In other words: what I get in the “O3 Alternate Calibration Release” HDF5 file is, in practice, just a 1D array of calibrated strain values h(t) with minimal timing information – scientifically indistinguishable from the regular GWOSC strain product. There is nothing in the file that would allow me to:

  • reconstruct h(t) from more primitive inputs, or

  • compare different calibration models on the basis of their ingredients.

From an external user’s perspective, this feels very misleading:

  • The wording “Alternate Calibration Release via GWpy” and the dedicated documentation strongly suggest that there is some substantially richer calibration information available.

  • In reality, what is released looks like exactly the same kind of black-box end product as the standard strain, just with a different calibration already baked in and no way to inspect how it was built.

Given that, I honestly do not understand the purpose of advertising this as an “alternate calibration release”. If the community only ever sees finished h(t) arrays with a label that says “this was calibrated differently”, but never the underlying inputs or filter chain, it is impossible for independent teams to truly reproduce or critically test the calibration.

I appreciate your personal effort in answering my questions, but I find the overall situation very frustrating: as someone trying to do careful, independent analysis, the data that are presented as “open” and even as “alternate calibration” remain, in practice, opaque end products.
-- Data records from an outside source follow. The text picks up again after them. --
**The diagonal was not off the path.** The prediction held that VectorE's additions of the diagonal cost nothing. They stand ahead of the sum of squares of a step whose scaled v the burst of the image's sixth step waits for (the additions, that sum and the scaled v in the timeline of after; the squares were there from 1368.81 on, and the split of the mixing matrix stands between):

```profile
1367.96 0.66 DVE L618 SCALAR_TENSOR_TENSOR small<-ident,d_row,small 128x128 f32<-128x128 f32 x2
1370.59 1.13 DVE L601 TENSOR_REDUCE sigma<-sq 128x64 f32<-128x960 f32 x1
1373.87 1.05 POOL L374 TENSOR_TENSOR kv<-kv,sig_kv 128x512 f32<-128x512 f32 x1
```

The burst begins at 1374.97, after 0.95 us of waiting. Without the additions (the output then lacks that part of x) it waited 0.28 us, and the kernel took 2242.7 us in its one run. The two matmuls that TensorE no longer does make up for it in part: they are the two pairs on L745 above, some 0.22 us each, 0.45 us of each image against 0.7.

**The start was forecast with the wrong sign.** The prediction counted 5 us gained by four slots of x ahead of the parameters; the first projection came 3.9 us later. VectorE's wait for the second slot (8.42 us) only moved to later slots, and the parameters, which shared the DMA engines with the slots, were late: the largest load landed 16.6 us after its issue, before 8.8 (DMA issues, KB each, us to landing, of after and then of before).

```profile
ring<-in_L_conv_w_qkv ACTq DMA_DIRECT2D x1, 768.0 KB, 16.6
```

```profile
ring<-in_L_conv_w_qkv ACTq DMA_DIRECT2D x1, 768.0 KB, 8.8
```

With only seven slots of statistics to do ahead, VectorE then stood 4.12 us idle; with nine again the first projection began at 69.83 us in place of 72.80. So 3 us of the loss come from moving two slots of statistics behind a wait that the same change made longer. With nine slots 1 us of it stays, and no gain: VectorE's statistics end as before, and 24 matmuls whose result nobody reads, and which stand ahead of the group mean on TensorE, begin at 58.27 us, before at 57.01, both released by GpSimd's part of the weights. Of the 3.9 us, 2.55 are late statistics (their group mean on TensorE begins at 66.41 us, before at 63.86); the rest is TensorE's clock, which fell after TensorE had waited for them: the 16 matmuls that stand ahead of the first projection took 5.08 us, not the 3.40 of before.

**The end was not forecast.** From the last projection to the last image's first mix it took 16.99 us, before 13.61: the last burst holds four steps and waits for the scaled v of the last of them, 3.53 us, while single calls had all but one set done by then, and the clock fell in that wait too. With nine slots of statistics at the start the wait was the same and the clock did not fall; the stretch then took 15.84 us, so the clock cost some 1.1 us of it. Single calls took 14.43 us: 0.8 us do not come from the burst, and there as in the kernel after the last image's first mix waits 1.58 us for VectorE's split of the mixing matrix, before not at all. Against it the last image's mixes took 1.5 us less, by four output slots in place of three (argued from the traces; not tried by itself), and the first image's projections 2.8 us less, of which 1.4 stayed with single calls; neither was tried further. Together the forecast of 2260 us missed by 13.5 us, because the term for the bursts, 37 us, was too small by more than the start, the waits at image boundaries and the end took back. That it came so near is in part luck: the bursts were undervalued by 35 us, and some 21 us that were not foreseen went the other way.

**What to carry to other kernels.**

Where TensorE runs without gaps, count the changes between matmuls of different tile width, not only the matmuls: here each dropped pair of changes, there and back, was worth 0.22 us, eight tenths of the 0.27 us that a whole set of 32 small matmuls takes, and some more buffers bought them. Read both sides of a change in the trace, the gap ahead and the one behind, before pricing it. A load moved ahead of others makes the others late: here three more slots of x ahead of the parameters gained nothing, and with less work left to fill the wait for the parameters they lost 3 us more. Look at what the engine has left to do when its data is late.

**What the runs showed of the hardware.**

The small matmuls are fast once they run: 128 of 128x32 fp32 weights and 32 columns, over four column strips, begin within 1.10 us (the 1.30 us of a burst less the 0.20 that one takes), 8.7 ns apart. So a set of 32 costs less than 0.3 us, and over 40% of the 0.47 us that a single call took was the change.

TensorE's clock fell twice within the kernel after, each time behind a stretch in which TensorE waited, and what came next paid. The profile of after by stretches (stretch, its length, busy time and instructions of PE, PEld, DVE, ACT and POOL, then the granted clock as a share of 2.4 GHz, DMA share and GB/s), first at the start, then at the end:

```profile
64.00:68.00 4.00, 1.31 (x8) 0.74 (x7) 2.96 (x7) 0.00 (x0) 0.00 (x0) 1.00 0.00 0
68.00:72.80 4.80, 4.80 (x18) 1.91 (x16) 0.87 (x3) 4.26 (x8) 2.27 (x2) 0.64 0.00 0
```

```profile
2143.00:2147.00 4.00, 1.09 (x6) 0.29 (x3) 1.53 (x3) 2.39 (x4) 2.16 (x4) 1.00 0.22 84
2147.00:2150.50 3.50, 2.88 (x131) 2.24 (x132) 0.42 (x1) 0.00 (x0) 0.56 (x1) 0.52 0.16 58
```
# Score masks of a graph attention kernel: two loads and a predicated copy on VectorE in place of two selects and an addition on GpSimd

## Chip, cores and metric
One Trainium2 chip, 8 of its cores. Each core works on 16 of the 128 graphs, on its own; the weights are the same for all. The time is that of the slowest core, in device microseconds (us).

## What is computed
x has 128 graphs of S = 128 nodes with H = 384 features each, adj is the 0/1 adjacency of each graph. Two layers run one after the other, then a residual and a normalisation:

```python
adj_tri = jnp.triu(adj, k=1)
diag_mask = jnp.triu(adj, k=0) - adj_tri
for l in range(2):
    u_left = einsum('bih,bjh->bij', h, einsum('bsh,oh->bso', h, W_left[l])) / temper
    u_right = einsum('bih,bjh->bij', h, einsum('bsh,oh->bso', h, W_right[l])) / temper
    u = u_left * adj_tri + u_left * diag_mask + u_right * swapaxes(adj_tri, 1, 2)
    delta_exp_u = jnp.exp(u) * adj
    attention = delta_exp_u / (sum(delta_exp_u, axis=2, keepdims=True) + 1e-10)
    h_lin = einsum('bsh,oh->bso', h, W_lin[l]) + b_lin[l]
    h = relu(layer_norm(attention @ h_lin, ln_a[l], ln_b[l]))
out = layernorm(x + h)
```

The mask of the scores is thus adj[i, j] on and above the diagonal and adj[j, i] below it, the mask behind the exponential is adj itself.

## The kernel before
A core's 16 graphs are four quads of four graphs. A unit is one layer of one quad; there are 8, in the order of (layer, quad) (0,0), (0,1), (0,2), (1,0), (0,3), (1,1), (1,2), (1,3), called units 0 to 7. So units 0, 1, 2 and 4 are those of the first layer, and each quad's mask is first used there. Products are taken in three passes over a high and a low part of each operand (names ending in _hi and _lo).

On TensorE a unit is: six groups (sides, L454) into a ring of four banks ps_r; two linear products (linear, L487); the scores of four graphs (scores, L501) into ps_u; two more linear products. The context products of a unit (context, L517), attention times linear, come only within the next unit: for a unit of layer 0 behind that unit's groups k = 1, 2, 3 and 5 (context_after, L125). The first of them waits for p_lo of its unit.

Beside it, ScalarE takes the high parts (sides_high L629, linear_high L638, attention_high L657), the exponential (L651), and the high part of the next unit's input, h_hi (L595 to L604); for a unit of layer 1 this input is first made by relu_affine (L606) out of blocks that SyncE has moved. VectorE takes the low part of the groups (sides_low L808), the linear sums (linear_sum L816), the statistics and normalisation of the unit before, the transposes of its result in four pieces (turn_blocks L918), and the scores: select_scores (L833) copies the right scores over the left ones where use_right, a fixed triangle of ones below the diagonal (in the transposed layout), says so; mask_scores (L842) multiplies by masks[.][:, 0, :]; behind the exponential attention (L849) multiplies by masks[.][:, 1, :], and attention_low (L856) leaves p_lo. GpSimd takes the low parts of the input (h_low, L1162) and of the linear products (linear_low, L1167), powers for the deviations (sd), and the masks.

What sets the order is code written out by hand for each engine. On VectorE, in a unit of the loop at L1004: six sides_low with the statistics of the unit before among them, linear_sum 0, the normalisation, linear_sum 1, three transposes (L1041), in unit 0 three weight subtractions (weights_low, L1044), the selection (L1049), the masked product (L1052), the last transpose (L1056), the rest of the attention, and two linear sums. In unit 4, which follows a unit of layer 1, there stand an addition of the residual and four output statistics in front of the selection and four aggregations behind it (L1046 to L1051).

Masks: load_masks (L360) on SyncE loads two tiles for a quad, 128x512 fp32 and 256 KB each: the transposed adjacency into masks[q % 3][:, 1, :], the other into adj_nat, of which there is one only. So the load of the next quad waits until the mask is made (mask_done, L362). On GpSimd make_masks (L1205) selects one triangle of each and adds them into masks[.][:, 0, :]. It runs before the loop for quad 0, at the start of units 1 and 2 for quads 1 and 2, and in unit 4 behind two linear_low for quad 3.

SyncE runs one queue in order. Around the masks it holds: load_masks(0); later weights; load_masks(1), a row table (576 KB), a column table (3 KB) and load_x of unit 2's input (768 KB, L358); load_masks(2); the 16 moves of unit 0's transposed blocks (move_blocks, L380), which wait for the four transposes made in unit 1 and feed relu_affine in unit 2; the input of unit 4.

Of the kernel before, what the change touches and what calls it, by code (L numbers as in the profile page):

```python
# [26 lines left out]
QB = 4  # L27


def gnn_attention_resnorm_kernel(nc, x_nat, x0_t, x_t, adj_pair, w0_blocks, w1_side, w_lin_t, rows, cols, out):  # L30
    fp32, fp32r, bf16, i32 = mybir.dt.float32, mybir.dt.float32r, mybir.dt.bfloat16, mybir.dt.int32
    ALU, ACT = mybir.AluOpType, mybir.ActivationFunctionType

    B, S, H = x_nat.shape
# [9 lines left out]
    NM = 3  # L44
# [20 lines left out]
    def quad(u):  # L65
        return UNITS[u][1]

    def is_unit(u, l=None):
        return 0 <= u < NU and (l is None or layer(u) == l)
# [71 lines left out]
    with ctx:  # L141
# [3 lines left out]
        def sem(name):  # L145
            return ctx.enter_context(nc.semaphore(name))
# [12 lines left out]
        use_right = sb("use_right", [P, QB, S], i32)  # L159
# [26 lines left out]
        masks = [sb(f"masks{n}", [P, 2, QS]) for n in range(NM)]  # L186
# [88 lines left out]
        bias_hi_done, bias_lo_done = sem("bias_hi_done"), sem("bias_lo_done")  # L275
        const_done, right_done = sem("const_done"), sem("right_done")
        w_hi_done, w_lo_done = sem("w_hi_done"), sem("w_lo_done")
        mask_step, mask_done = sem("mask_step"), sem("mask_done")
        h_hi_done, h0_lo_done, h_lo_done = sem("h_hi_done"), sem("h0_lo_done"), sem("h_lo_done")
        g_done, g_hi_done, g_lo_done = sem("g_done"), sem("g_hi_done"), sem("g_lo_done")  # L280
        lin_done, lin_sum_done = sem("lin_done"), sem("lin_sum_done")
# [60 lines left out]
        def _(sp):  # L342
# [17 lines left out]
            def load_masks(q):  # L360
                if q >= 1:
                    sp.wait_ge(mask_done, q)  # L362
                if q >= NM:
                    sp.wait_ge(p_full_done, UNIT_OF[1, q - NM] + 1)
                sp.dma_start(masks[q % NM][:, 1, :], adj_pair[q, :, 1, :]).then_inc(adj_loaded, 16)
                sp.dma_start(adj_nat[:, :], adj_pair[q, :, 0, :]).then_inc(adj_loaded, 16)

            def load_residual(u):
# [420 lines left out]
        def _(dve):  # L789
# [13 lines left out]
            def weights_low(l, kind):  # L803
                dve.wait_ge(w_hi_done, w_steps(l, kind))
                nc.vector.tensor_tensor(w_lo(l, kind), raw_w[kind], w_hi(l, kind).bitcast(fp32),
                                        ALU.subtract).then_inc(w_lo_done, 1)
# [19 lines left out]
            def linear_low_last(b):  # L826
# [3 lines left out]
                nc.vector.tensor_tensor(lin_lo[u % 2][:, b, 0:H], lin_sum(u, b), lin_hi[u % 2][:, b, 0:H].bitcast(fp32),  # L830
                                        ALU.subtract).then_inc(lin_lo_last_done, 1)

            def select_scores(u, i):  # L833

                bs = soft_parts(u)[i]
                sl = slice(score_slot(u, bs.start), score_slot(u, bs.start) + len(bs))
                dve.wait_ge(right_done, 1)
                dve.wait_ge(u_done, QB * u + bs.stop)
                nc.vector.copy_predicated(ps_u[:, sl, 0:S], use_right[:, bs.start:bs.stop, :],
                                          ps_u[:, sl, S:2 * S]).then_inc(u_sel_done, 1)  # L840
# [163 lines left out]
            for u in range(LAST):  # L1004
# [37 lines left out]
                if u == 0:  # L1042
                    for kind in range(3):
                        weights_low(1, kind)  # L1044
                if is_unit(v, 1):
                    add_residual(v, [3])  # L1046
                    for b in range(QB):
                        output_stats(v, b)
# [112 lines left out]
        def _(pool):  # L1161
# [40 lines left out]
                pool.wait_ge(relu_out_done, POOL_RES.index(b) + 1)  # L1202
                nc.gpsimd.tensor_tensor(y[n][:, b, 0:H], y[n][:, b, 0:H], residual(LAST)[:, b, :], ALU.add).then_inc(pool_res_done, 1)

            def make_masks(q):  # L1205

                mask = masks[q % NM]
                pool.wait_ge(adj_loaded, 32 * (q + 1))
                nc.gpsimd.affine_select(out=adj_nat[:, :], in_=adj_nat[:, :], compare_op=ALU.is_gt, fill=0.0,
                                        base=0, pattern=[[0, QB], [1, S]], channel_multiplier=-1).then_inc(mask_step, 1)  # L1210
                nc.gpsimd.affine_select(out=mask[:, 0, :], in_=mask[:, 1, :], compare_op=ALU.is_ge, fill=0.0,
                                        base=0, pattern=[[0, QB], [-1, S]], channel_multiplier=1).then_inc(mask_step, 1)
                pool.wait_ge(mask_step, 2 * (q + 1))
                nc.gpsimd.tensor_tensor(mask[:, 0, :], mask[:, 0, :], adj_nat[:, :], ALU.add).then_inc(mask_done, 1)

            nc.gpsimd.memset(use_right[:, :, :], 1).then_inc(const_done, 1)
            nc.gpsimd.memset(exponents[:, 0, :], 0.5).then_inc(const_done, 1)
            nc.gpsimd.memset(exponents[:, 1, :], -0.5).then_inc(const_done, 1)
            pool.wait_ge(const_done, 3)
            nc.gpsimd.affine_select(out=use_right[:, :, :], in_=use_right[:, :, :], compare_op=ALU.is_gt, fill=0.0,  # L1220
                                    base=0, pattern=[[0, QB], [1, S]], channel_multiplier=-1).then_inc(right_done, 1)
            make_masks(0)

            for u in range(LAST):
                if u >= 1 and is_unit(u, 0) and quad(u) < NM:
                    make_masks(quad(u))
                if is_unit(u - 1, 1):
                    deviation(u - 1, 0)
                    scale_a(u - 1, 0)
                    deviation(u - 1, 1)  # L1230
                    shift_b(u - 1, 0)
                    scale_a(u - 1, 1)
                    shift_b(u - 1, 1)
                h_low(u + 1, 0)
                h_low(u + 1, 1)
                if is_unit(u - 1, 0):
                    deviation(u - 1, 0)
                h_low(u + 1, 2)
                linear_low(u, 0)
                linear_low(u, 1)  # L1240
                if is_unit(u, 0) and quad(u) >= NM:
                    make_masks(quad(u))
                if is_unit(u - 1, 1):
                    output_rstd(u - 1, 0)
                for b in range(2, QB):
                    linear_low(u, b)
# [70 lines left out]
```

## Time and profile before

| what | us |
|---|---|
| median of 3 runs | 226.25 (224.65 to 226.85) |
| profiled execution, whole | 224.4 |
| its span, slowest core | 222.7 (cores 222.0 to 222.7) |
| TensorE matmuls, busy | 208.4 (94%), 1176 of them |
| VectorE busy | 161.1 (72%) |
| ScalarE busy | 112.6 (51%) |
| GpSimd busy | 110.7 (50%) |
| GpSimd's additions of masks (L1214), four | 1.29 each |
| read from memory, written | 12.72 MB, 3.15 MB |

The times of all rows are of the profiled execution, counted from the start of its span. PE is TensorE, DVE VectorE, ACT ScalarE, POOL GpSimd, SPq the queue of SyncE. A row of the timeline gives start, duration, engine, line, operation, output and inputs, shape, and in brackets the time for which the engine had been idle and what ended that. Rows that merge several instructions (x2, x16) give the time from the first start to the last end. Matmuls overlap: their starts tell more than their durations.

The terminology and tutorials give the impression of transparency, while the actual files do not contain the information one would normally associate with a calibration release.

Best regards,
Lino

Thank you for your helpful feedback. I agree that’s what currently released is not enough information to reproduce calibration. To request additional channels are released, I recommend writing a technical note with the details and motivation for your request, as described above.

I also agree the NDS2 server is slow today. I will try to understand why. Pulling data from NDS2 requires an explicit list of which channels to access. At this time, there are 3 versions of the LIGO strain channel available, listed here:

O4a was released with a richer frame file, that contains a variety of meta-data. I don’t think its enough to reproduce calibration, but it is exactly the frame files used for LVK analysis. I would encourage you to look at these, as well.